Le lendemain de la fermeture des locaux, dans la soirée du 3 novembre, l'ONG a reçu un appel du responsable des services fonciers de la ville de Moscou. Il a reconnu qu'une erreur pourrait avoir été commise et a invité l'organisation à le rencontrer lundi 7 novembre pour résoudre le problème.

Les tentatives visant à résoudre la question se sont jusqu'à présent heurtées aux autorités municipales, qui ont affirmé à tort qu'Amnesty International avait des arriérés de loyer et ont résilié le bail de l'organisation, dans le cadre d'un abus de procédure, indique le site d'Amnesty International.

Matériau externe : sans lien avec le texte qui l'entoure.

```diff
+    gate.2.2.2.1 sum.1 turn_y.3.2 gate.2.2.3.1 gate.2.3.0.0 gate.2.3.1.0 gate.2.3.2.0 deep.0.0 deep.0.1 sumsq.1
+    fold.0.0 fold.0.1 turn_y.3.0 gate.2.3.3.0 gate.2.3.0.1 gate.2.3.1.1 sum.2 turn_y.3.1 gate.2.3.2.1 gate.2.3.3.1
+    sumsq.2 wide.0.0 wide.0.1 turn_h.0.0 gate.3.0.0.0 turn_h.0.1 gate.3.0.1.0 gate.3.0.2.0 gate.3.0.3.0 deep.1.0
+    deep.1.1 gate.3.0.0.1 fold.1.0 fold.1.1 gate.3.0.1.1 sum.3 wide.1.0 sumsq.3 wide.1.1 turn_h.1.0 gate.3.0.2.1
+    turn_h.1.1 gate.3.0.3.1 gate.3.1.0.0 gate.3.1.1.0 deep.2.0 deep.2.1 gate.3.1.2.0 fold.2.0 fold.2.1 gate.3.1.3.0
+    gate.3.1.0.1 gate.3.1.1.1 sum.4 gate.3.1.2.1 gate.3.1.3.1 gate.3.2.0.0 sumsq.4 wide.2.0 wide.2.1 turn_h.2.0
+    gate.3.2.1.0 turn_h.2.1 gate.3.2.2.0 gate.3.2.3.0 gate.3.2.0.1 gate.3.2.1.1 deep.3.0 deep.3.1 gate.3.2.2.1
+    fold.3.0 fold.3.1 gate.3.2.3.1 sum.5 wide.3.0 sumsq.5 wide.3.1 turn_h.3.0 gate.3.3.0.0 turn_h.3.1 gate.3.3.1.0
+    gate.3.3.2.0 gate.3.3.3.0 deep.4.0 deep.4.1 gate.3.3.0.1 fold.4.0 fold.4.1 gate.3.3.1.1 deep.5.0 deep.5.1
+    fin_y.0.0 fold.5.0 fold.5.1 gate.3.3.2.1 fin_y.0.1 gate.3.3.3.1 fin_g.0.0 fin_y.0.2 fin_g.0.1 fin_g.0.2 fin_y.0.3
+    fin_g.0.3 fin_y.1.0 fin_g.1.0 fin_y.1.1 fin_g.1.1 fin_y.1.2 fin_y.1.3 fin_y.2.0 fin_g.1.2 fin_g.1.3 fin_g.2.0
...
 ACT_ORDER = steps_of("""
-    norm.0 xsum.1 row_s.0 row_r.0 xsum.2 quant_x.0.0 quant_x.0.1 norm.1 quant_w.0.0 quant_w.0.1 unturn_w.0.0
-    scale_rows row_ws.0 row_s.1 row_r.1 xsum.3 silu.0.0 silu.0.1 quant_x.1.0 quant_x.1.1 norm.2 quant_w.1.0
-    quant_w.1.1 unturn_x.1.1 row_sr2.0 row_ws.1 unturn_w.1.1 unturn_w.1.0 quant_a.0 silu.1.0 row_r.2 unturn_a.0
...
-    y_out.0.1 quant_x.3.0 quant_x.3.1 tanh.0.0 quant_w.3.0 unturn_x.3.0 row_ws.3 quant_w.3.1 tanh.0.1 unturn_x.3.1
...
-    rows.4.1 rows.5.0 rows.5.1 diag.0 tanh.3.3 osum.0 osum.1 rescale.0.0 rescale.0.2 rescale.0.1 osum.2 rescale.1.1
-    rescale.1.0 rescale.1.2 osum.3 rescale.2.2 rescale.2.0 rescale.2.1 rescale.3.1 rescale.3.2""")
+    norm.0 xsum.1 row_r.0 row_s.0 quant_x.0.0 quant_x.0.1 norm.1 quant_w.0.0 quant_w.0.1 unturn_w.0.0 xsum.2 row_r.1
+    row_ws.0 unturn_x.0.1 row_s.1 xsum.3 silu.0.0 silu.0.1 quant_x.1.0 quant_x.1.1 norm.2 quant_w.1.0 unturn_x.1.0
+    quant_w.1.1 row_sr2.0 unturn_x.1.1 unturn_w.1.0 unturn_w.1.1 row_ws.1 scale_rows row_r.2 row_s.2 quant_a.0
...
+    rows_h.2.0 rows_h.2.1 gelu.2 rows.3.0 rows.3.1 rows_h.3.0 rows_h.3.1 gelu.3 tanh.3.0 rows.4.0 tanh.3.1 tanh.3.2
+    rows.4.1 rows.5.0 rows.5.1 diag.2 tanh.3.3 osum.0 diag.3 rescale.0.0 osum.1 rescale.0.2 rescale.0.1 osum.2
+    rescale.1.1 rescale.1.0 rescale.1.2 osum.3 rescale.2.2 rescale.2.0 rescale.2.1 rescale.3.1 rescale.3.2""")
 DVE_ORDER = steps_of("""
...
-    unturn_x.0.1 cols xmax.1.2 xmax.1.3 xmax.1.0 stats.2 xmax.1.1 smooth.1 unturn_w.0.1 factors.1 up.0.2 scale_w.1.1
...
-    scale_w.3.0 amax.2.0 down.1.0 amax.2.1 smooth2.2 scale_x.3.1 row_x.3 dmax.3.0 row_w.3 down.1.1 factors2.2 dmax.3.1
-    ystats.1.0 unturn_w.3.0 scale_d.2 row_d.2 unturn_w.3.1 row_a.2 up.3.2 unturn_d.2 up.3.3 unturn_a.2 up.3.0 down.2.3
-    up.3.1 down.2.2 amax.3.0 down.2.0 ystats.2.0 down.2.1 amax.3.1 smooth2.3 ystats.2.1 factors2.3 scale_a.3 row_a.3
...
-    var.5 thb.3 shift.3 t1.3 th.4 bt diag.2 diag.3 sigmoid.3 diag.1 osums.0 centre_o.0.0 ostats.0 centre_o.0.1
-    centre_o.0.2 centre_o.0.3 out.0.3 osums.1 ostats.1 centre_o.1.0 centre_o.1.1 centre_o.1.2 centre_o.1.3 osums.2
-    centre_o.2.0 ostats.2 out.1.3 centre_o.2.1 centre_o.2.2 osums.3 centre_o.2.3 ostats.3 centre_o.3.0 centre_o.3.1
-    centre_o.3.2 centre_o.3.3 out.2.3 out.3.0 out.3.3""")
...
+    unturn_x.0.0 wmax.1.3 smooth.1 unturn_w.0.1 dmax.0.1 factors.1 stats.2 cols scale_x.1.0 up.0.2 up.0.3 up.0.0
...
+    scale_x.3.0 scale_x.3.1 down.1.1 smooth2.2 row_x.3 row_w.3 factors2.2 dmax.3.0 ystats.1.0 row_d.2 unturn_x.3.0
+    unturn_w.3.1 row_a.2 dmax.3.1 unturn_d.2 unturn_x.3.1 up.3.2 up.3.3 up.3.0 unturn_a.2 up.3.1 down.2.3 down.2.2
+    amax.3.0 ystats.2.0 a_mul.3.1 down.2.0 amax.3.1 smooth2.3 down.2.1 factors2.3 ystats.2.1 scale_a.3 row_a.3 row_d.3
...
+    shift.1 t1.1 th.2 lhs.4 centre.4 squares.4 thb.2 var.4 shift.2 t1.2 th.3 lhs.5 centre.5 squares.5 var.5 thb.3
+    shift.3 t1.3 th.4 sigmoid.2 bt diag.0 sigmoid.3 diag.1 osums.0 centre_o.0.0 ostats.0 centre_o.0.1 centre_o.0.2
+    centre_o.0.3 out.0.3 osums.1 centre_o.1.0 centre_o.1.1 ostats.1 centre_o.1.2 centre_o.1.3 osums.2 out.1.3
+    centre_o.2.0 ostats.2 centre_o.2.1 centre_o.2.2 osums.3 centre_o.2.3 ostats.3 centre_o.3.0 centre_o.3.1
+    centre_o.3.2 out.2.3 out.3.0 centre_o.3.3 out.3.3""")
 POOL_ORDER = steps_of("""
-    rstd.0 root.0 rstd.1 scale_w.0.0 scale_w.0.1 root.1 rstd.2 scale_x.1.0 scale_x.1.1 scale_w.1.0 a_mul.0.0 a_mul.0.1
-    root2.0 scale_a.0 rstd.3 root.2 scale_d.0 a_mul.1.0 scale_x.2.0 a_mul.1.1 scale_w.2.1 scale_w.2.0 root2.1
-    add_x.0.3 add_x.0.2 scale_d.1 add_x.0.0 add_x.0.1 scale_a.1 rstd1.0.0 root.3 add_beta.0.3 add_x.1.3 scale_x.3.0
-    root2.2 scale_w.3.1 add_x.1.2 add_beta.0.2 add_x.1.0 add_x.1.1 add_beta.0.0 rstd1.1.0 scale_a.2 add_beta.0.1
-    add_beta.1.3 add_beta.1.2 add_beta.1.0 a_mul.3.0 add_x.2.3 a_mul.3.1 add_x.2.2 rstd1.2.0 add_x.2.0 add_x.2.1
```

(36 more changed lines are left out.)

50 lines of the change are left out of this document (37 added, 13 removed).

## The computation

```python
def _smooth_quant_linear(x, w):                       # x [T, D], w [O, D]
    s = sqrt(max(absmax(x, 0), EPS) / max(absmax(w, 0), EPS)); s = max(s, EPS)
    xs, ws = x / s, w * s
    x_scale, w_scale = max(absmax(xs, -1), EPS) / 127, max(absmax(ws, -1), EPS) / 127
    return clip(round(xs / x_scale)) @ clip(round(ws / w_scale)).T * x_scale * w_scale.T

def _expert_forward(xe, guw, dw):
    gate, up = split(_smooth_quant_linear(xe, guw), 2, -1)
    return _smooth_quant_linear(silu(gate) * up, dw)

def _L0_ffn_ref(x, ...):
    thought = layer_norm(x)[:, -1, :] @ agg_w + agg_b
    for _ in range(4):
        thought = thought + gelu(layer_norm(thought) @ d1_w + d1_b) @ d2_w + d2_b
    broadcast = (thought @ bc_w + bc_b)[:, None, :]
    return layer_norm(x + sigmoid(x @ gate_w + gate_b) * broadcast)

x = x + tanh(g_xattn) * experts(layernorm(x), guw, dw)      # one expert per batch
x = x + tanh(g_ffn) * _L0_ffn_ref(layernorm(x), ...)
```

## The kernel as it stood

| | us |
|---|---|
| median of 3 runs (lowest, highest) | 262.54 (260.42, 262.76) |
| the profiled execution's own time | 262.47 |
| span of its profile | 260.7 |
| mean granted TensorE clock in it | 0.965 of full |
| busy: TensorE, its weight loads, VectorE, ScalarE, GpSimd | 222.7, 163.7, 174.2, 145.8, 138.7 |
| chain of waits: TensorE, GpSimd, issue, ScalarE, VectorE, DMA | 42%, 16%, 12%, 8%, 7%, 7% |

Mikhaïl Fedotov, directeur du Conseil russe des droits de l'homme, qui rend compte au Kremlin, a dit à Reuters avoir rencontré le président Vladimir Poutine et avoir évoqué jeudi avec lui la question des locaux d'Amnesty. "Le bail a été rétabli. Ils (les membres d'Amnesty) vont pouvoir regagner leurs locaux tout prochainement. Poutine en a été informé", a dit Fedotov, sans plus de précisions.

Cette allégation est tout simplement fausse, peut-on lire sur le site de l'ONG. Amnesty International a des documents qui prouvent que le loyer est à jour, y compris pour le mois d'octobre 2016. Un représentant de la section finances du Département de la propriété foncière de la municipalité de Moscou l'a reconnu oralement dans la matinée du 3 novembre, tout en déclarant qu’il ne pouvait pas le confirmer par écrit puisque l'organisation n'était plus officiellement locataire. Les tentatives visant à joindre de hauts responsables du Département sont restées vaines.

"Si les autorités ne souhaitent toujours pas résoudre ce problème, il nous faudra admettre que cela ressemble à une manœuvre délibérée visant à entraver notre travail de défense des droits fondamentaux en Russie. Il est de plus en plus difficile de ne pas voir cet événement à travers le prisme de la répression plus générale qui s'abat sur la société civile russe", a déclaré John Dalhuisen, directeur à Amnesty International pour l'Europe et l'Asie centrale.

"Changer nos serrures et éteindre nos lumières est assurément un contretemps, mais nous ne nous laisserons pas intimider, réduire au silence, ni dissuader de défendre la cause des droits humains en Russie", a t-il poursuivi.